Вот тут-то и произошло самое удивительное. Вместо того чтобы, побагровев от гнева, закричать на Ваську, посадить его, выгнать вон, вообще покончить с ним как с личностью и гражданином, Иван Михайлович потянулся, снял очки, поглядел на Окошкина долгим взглядом и со вздохом сказал:
– Мальчишка!
– Иван Михайлович! – мгновенно приходя в себя и прижимая руки к груди жестом несколько театральным, и даже в какой-то мере балетным, заговорил Окошкин – Иван Михайлович, я это дело искуплю. Но тут вопрос серьезный. Это девушка, это самое Лариса… – Язык его все еще немножко «сбоил», и «зеленое перышко» он от волнения называл «это». – Она… я женюсь, понимаете? Она мне невеста, я ее как товарища и как человека полюбил…
– Но? – чистосердечно удивился Лапшин. – Верно, полюбил?
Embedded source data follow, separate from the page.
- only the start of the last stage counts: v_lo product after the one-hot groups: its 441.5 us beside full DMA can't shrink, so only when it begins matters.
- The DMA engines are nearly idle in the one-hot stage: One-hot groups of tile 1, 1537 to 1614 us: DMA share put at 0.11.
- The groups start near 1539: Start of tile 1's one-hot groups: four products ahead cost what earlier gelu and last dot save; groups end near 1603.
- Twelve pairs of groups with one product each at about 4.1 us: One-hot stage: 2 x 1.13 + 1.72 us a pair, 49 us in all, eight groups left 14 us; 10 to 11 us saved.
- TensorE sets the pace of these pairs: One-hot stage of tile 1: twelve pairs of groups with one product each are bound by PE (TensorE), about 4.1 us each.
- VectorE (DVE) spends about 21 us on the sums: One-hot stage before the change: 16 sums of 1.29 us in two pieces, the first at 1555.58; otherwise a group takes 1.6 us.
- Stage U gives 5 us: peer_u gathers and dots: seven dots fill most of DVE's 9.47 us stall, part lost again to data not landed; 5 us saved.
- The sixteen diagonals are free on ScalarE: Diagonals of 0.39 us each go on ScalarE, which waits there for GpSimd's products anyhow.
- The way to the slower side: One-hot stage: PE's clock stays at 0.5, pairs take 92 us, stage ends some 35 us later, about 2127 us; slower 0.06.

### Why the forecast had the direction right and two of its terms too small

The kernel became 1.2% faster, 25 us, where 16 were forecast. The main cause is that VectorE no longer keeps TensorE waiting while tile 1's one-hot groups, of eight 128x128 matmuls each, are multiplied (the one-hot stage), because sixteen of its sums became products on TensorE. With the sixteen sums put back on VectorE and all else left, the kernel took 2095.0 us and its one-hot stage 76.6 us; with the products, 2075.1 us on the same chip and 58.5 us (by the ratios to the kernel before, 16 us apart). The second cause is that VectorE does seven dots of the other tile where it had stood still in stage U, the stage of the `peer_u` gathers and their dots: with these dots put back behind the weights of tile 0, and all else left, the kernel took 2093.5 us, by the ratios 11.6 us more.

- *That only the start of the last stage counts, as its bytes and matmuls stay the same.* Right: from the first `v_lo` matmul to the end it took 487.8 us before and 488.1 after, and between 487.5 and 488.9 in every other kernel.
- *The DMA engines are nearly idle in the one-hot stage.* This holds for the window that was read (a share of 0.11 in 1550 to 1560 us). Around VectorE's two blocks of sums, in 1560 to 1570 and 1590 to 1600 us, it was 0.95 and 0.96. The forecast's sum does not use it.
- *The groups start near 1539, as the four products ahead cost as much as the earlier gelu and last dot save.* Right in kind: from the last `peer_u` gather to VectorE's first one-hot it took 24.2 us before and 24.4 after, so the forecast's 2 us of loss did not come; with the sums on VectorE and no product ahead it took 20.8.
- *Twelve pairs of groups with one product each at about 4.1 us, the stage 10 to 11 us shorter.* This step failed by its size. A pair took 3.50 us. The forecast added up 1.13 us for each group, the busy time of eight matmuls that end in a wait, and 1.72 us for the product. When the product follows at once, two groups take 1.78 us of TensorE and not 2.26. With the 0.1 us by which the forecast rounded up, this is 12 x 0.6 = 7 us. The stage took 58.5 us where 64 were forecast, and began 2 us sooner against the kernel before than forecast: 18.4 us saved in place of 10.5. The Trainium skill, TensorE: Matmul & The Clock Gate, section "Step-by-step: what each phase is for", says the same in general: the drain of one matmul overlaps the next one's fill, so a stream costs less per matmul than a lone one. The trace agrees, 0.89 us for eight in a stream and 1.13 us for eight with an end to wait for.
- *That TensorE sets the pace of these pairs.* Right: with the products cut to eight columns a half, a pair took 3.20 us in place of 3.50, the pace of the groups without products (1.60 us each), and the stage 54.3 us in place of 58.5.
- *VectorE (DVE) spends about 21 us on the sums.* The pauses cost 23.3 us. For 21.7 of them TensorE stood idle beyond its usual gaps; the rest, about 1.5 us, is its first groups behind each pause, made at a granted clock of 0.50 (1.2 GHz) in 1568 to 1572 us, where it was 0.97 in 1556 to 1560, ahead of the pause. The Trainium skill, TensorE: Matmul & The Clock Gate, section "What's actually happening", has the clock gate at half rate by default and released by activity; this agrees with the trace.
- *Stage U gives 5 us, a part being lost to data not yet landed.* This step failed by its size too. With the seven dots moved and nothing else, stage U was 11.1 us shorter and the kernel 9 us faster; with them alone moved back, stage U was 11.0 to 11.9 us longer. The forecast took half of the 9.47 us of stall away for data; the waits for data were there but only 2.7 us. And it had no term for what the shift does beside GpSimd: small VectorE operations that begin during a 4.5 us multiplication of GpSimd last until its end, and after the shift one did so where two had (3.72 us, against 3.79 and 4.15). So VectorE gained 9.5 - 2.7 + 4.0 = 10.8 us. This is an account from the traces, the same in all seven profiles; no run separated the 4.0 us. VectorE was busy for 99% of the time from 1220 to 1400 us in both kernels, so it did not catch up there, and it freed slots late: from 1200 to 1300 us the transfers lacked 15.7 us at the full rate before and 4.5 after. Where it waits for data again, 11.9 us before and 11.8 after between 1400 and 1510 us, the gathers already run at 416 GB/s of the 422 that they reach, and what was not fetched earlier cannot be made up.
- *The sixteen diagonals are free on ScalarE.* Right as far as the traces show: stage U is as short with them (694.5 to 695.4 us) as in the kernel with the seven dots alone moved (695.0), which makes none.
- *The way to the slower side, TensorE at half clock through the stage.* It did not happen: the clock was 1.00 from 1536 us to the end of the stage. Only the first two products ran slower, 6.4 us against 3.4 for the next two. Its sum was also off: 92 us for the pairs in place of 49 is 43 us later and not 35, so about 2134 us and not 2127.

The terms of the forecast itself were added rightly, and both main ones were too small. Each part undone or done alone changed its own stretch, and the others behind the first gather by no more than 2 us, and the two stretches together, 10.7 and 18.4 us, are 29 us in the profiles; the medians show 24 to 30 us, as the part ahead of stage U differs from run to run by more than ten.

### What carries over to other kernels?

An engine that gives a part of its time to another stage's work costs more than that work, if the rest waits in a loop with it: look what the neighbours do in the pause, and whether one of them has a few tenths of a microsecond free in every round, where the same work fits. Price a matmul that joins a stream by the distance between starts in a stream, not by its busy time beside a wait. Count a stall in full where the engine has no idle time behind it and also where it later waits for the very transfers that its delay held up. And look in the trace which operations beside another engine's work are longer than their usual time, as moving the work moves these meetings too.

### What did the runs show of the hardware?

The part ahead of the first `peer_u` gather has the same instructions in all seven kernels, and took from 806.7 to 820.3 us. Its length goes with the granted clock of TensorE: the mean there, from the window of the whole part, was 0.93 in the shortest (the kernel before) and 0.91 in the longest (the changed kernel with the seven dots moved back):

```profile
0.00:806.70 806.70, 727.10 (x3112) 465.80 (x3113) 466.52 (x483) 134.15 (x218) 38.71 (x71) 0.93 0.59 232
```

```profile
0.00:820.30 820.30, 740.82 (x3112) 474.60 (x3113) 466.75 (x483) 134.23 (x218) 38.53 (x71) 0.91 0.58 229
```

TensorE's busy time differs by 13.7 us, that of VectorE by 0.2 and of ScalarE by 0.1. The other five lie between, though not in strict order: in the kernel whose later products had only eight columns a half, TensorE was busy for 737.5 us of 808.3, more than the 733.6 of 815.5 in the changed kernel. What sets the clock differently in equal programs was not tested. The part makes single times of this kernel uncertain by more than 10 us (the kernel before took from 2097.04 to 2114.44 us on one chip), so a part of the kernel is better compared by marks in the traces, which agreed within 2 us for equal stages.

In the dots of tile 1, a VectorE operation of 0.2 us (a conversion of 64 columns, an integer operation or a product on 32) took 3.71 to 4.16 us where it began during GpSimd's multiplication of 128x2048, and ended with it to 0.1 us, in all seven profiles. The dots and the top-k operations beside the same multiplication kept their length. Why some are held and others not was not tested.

– С первого взгляда, слово даю, Иван Михайлович, – вдохновляясь все больше и больше, говорил Окошкин. – Я уж и дома у нее был, с мамашей познакомился, женщина очень культурная, разбирающаяся, беседовали мы…
– Так, так, – кивнул Лапшин. – Ты и мамаше небось про нашу работенку рассказал откровенненько, подробненько. Поделился, какие у нас разработки, поделился, что Побужинский делает, что Бочков, что Криничный, как и на кого Тамаркин показывает, где мы нынче брать будем…
– Иван Михайлович! – взвыл Окошкин.
– Идите, товарищ Окошкин, – сказал Лапшин. – Идите, ваш поступок мы еще разберем и вас накажем по всей строгости. А пока что займитесь делом Самойленко и доложите ваши соображения, как будете поступать в ближайшее время.
Василий Никандрович поднялся.
Ему нарочно дают это гиблое дело для того, чтобы он не справился с ним и чтобы проще было от него навсегда отделаться. Все понятно!
– Иван Михайлович, разрешите? – почти шепотом спросил он.
– Ну, разрешаю.
– Иван Михайлович, я двести двадцать установок сделал с охотниками, сами знаете, тут…
– Две тысячи двести сделаете…
– Но, Иван Михайлович…
– Выполняйте.
Окошкин пошел к двери.
– Кровавая драма! – ужасным, как показалось Васе, голосом произнес Лапшин. – Выстрел из-за угла. Рискуем жизнью…
На подгибающихся ногах Окошкин дошел до двери, немного помедлил, ожидая слов поддержки, и, ничего не дождавшись, долго пил воду из графина в комнате, где стоял его заляпанный чернилами стол. А Иван Михайлович в это самое время, закрыв большими ладонями лицо, беззвучно хохотал, хохотал, утирая слезы, хохотал до колотья в сердце, до полного изнеможения. И когда к нему на допрос привели главаря банды аферистов, пойманных сегодня ночью, знаменитого Мирона Яковлевича Дроздова – старого лапшинского знакомого, тот никак не мог понять, с чего это Лапшин нет-нет да и улыбнется хитро, насмешливо, добродушно.